In this paper we discuss the geometry and mechanics of discrete manifolds—so called simplicial complexes that are essentially triangulated regions—motivated by the works on discrete exterior calculus and differential geometry in computer graphics. We show that the classical ideas related to the geometry of continuous manifolds, such as metric, curvature, and affine connections take on a much simpler and more intuitive aspect when discussed in the context of such discrete triangulated manifolds. We introduce the notion of a dual mesh to describe “dual” variables (technically differential forms). We use the dual mesh to show that the geometry of the defects such as microcracks, dislocations and incoherent boundaries as well as balance laws and constitutive relations can be introduced directly, without the need for “discretization” from a continuum. This opens up the possibility of direct simulations of these bodies without the need for a continuous counterpart. We end by demonstrating how the second law of thermodynamics can be used in such a situation including discrete non-local systems.
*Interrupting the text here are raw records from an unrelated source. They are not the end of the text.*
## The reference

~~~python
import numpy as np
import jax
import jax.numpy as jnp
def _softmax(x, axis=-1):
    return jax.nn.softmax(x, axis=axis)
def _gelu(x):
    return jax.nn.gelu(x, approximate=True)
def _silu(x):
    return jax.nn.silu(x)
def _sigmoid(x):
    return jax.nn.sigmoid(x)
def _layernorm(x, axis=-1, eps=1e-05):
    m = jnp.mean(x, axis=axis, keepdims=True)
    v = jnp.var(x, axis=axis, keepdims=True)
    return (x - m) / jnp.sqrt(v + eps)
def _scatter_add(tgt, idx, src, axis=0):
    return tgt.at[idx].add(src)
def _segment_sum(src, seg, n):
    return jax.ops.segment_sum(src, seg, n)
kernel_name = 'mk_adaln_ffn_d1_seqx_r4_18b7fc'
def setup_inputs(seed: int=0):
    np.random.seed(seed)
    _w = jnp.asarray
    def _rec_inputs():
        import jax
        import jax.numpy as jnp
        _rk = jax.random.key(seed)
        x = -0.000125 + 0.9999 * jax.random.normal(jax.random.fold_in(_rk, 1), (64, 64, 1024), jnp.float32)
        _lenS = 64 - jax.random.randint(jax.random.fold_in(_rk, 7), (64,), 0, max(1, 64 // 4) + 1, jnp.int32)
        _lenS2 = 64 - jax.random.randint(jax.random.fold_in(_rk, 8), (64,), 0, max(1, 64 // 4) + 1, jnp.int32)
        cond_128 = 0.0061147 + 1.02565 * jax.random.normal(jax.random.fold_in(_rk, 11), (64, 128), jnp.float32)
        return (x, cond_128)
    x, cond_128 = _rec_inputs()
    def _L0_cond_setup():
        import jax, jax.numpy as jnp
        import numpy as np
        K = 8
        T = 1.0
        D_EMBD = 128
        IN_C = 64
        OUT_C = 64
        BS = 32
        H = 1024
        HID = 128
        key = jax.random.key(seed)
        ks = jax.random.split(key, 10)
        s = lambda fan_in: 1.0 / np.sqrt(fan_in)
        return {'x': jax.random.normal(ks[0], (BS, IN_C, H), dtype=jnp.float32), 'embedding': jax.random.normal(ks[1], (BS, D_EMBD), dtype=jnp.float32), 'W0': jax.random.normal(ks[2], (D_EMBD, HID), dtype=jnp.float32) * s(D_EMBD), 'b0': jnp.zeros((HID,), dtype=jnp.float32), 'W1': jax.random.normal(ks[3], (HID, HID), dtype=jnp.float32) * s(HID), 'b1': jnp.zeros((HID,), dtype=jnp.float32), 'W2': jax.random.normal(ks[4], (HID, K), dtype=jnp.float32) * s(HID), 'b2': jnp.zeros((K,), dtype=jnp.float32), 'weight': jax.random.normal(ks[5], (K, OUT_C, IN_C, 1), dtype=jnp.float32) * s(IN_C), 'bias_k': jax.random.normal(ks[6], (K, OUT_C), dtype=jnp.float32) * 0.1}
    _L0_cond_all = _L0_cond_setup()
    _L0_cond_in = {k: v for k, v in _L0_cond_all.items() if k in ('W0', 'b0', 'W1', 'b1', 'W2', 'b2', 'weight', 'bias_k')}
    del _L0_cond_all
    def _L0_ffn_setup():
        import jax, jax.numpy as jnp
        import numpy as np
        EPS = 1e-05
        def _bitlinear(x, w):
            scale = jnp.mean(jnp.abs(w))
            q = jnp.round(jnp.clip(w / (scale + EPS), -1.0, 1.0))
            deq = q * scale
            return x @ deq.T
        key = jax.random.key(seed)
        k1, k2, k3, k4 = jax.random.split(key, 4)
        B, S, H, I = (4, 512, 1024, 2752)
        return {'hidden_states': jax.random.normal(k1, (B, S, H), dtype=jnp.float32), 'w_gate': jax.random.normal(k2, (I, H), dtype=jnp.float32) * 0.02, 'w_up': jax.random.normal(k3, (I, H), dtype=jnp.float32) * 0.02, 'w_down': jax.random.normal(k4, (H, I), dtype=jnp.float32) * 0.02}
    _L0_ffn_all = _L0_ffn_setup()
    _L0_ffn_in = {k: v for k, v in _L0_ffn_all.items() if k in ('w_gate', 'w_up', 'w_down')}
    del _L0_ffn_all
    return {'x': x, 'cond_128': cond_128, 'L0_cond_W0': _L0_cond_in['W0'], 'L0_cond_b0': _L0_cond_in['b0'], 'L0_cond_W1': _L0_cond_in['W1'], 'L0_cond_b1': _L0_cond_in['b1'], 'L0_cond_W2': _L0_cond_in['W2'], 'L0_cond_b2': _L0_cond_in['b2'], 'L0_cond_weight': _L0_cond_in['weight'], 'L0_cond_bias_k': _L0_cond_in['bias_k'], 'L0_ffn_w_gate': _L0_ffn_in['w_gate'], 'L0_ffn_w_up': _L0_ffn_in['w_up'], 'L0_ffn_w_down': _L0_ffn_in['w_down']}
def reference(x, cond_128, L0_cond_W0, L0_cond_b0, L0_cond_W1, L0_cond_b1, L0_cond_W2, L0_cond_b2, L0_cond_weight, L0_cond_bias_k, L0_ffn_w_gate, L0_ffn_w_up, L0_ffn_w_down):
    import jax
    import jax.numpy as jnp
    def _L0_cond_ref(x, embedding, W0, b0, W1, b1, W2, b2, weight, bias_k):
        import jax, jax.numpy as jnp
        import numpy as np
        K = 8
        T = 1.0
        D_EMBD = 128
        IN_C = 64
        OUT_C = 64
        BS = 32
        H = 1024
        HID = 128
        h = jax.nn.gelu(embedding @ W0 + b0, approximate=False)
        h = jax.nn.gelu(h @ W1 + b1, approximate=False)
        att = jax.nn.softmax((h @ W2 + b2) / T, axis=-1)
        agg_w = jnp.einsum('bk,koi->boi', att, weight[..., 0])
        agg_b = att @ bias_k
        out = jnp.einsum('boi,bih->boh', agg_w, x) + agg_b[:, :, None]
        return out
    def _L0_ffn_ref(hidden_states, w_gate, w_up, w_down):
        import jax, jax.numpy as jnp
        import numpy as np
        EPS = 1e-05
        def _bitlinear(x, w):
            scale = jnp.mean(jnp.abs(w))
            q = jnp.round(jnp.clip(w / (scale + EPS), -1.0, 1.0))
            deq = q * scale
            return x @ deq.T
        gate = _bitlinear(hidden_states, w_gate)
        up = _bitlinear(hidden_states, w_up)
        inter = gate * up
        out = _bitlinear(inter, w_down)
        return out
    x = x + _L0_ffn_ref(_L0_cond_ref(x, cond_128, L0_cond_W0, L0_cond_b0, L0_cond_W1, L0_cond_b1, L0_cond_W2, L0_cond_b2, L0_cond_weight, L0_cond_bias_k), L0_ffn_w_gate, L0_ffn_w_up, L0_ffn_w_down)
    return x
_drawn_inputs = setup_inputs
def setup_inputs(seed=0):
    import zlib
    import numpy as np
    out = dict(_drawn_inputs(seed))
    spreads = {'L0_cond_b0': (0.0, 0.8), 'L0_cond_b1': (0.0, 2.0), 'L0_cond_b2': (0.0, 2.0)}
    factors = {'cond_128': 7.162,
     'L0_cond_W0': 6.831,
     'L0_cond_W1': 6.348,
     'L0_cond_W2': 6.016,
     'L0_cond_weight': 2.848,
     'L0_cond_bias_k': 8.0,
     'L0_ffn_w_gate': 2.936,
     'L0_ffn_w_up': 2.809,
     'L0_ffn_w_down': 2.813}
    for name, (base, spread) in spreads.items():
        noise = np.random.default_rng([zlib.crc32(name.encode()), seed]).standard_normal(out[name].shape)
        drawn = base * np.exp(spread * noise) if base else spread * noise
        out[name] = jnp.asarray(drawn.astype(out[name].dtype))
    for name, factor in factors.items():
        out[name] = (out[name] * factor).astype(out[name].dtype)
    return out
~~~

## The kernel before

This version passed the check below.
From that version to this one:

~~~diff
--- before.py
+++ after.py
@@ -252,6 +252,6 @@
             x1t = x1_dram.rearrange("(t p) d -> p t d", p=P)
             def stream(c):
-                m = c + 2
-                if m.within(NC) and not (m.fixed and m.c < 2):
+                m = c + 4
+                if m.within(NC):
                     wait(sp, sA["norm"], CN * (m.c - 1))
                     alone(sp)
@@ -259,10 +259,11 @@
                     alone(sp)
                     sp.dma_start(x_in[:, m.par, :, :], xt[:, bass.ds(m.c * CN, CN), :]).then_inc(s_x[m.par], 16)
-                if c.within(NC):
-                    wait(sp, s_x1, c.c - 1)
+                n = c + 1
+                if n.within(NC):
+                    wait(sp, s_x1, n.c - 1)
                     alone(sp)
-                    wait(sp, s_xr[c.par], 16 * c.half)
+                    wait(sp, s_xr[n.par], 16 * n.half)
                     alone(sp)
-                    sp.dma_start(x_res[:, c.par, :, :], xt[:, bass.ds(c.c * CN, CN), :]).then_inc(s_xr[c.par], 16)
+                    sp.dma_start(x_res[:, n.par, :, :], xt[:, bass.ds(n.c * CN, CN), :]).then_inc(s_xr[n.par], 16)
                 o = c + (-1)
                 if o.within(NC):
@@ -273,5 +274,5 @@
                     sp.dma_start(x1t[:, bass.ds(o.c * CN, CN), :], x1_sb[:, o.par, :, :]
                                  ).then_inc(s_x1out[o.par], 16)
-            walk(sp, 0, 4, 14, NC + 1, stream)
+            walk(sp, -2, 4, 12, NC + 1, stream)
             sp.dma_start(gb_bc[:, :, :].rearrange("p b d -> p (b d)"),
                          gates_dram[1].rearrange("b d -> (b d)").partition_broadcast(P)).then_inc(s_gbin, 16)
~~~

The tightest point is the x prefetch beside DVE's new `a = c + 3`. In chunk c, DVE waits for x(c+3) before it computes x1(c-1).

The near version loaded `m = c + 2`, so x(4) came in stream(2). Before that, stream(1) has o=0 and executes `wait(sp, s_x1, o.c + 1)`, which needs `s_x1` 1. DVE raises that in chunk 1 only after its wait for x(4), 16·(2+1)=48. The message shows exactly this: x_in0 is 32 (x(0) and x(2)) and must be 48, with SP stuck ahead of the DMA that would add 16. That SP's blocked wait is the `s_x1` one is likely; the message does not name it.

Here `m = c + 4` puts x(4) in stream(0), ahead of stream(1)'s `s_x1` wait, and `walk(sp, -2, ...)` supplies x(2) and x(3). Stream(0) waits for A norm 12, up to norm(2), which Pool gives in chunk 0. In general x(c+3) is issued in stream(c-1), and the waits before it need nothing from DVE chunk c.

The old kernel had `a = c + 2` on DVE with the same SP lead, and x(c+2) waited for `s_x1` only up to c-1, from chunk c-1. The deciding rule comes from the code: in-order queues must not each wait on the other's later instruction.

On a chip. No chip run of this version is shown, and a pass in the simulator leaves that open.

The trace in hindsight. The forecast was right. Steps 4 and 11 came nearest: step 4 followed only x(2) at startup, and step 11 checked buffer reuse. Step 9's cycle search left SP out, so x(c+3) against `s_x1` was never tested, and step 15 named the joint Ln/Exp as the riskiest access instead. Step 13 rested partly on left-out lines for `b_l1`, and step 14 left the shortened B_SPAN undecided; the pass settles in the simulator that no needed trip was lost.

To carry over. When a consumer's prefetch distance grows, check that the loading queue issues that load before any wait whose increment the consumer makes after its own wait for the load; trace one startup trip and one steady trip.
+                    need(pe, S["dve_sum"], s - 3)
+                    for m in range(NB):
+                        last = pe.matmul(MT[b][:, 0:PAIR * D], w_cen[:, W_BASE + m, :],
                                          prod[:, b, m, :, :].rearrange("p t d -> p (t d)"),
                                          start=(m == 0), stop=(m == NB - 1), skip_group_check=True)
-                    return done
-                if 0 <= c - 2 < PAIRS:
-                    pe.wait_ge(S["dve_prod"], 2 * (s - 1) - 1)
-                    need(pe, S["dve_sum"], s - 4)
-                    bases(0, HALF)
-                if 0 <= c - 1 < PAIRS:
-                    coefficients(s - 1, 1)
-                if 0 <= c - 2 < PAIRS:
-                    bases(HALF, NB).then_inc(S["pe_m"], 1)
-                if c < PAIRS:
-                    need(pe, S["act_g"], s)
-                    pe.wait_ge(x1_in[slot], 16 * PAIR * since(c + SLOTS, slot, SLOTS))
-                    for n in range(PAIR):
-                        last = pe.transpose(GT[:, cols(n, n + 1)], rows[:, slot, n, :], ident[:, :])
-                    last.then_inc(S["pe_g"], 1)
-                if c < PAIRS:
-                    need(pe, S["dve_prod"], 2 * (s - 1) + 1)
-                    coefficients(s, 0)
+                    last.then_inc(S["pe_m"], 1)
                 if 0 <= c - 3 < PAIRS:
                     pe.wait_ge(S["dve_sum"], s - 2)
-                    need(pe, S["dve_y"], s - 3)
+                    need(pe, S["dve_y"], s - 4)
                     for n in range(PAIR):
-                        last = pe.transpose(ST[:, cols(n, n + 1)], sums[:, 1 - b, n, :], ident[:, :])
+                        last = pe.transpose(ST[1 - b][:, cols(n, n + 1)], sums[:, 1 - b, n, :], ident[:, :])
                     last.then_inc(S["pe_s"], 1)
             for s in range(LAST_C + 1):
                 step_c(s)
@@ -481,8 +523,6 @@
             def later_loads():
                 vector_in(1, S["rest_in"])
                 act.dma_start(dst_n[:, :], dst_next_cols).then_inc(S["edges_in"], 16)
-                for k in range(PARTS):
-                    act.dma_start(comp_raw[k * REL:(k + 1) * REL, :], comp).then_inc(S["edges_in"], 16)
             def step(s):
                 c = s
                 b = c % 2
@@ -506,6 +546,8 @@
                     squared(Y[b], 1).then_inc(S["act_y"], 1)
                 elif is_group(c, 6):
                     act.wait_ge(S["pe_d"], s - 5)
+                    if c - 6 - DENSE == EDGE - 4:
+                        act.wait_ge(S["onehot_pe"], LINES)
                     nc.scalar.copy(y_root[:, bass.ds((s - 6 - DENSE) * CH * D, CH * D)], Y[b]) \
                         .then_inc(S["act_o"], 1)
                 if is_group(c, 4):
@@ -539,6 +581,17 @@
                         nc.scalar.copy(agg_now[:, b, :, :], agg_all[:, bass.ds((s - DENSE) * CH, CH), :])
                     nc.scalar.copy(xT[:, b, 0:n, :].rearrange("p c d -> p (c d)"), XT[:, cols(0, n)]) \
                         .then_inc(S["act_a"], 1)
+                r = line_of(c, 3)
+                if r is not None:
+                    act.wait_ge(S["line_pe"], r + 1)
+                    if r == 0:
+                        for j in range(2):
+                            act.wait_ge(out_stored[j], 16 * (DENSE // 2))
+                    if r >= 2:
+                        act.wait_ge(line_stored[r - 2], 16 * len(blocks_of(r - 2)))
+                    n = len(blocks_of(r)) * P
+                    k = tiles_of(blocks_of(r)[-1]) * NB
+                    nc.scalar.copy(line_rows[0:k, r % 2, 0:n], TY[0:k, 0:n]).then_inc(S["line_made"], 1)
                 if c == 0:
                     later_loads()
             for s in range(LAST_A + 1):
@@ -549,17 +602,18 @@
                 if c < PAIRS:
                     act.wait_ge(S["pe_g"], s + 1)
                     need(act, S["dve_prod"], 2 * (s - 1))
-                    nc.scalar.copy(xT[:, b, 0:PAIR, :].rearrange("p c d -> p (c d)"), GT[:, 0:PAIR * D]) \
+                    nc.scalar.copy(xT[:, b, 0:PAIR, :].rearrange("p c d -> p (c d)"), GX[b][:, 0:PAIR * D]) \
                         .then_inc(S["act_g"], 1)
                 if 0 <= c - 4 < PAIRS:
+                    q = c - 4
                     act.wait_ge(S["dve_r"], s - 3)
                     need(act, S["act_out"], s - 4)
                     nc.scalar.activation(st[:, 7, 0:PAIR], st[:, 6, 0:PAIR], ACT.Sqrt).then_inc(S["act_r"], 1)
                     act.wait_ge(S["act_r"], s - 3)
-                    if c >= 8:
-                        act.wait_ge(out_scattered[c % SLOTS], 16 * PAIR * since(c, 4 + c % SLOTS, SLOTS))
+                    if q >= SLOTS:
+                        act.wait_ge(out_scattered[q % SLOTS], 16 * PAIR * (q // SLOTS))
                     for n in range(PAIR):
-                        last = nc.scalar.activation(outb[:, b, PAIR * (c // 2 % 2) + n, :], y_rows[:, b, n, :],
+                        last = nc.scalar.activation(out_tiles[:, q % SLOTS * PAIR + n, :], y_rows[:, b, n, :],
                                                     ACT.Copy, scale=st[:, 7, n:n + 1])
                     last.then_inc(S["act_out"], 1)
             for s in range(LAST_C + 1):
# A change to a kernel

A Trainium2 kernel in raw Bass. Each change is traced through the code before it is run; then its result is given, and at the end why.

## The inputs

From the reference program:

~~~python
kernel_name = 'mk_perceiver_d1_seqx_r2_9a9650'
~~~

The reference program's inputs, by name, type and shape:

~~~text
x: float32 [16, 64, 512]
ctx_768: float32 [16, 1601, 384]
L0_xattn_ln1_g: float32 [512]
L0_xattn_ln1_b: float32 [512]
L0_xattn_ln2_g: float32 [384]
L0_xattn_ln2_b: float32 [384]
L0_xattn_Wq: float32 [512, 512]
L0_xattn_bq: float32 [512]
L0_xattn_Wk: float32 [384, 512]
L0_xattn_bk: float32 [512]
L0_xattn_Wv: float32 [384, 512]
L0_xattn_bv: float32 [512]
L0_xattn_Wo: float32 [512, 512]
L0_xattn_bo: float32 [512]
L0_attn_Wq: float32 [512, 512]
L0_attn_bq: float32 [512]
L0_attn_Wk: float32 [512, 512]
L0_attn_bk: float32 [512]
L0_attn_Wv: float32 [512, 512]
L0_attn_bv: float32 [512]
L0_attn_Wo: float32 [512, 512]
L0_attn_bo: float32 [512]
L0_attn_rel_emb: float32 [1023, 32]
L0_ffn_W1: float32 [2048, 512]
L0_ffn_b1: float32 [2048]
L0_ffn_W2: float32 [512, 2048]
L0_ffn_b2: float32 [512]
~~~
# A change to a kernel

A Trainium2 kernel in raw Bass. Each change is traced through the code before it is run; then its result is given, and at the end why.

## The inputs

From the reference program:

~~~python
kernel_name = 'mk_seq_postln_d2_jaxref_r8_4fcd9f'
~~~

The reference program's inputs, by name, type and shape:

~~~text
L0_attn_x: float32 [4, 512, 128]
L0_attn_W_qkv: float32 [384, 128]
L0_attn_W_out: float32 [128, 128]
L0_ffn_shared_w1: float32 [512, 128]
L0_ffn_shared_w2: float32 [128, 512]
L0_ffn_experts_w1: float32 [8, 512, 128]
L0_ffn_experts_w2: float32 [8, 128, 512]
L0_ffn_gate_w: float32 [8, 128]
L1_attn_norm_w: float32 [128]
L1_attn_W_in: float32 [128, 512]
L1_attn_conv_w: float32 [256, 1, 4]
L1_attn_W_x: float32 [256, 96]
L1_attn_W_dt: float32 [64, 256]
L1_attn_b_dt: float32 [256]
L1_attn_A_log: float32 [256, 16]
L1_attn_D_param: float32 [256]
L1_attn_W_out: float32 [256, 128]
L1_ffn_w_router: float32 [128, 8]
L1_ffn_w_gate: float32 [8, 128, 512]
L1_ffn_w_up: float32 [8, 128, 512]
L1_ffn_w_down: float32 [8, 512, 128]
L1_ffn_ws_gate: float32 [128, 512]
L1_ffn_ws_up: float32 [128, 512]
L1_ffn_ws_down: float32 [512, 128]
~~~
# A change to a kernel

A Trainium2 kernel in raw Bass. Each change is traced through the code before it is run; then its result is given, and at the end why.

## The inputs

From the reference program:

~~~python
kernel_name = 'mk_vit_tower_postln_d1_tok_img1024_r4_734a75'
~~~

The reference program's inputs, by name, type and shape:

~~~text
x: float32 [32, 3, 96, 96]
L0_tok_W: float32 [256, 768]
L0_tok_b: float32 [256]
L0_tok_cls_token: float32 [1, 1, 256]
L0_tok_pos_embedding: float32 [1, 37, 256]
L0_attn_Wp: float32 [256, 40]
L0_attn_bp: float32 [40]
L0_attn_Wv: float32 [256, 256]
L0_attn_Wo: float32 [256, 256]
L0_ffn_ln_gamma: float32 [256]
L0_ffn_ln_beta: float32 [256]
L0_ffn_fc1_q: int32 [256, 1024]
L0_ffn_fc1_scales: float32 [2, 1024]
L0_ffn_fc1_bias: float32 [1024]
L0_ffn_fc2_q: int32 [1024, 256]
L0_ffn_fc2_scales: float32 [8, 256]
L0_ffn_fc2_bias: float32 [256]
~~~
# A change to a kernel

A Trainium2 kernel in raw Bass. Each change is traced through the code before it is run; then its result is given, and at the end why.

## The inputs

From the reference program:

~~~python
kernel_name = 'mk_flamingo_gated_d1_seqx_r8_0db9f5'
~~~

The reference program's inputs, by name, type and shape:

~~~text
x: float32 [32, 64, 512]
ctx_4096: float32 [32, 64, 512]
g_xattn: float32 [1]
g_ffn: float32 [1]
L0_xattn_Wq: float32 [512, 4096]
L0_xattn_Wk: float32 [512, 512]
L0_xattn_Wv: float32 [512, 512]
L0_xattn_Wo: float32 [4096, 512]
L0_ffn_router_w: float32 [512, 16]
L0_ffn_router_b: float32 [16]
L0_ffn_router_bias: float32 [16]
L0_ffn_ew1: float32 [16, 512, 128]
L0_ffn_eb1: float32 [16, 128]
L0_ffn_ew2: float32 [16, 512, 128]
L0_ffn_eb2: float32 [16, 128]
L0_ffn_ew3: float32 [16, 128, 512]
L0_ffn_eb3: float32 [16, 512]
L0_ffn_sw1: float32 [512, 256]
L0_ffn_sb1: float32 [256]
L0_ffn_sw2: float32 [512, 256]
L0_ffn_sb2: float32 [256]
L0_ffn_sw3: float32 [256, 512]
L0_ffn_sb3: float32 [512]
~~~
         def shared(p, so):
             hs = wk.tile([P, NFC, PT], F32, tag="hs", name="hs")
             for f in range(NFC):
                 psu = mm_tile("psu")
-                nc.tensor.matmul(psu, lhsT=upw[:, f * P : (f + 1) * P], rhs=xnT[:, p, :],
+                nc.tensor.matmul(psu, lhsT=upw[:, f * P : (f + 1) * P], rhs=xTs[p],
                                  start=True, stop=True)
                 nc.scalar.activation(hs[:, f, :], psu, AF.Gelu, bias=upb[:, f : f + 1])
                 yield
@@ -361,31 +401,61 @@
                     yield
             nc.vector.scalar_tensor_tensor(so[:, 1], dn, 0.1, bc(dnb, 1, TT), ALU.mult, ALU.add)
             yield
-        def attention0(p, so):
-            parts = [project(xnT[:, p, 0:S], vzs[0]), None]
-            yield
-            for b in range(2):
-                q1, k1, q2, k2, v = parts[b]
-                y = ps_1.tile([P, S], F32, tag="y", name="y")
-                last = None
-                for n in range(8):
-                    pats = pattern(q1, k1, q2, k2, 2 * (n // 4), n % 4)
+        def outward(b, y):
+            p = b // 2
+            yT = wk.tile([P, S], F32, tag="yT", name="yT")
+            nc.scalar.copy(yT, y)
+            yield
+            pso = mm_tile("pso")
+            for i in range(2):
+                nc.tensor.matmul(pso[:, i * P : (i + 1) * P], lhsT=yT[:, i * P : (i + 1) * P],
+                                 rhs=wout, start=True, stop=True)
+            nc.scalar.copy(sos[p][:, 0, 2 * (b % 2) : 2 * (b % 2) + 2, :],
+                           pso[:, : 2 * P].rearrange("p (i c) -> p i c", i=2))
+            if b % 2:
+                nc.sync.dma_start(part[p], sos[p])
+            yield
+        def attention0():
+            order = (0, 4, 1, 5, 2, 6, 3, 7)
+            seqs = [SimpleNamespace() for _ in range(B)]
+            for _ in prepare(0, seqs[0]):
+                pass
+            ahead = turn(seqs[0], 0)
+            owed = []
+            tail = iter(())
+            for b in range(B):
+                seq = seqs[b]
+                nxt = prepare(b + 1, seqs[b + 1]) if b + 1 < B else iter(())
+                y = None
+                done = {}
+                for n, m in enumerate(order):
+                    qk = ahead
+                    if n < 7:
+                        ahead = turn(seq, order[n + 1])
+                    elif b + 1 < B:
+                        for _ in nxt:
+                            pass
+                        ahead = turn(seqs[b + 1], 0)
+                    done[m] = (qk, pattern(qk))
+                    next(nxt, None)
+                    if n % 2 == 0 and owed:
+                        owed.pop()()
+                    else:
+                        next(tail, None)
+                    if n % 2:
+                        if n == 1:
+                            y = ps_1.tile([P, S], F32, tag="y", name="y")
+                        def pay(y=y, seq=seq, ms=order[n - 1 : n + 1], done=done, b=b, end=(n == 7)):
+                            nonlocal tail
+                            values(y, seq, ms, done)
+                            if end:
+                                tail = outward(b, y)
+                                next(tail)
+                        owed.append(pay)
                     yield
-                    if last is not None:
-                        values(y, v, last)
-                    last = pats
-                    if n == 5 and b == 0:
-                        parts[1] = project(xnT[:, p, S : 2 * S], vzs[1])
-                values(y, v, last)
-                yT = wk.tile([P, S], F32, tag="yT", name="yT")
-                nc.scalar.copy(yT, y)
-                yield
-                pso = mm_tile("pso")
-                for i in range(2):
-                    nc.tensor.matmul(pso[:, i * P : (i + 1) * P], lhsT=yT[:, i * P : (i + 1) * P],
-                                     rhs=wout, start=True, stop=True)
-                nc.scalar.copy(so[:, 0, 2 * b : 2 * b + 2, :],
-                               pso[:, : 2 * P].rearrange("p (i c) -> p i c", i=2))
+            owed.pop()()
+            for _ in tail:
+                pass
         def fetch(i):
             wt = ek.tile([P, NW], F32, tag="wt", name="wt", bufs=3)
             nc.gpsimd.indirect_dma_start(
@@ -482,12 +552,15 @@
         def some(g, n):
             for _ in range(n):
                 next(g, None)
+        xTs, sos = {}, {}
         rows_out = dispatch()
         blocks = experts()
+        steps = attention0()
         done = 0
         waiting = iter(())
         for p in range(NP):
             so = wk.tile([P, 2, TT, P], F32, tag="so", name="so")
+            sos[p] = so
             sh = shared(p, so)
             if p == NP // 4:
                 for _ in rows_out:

在本文中，我们讨论了离散流形的几何学和力学原理，即所谓的单纯形络合物，本质上是三角区域，它们是由计算机图形学中的离散外部微积分和微分几何学引起的。我们表明，在这种离散的三角歧管的上下文中进行讨论时，与连续歧管的几何形状（例如公制，曲率和仿射连接）有关的经典思想具有更简单，更直观的方面。我们引入了双重网格的概念来描述“双重”变量（技术上是差分形式）。我们使用双重网格显示，可以直接引入缺陷的几何形状，例如微裂纹，位错和不连贯的边界以及平衡律和本构关系，而无需从连续体中进行“离散化”。这为直接模拟这些物体提供了可能，而无需连续的对应。最后，我们将说明如何在包括离散非局部系统在内的这种情况下使用热力学第二定律。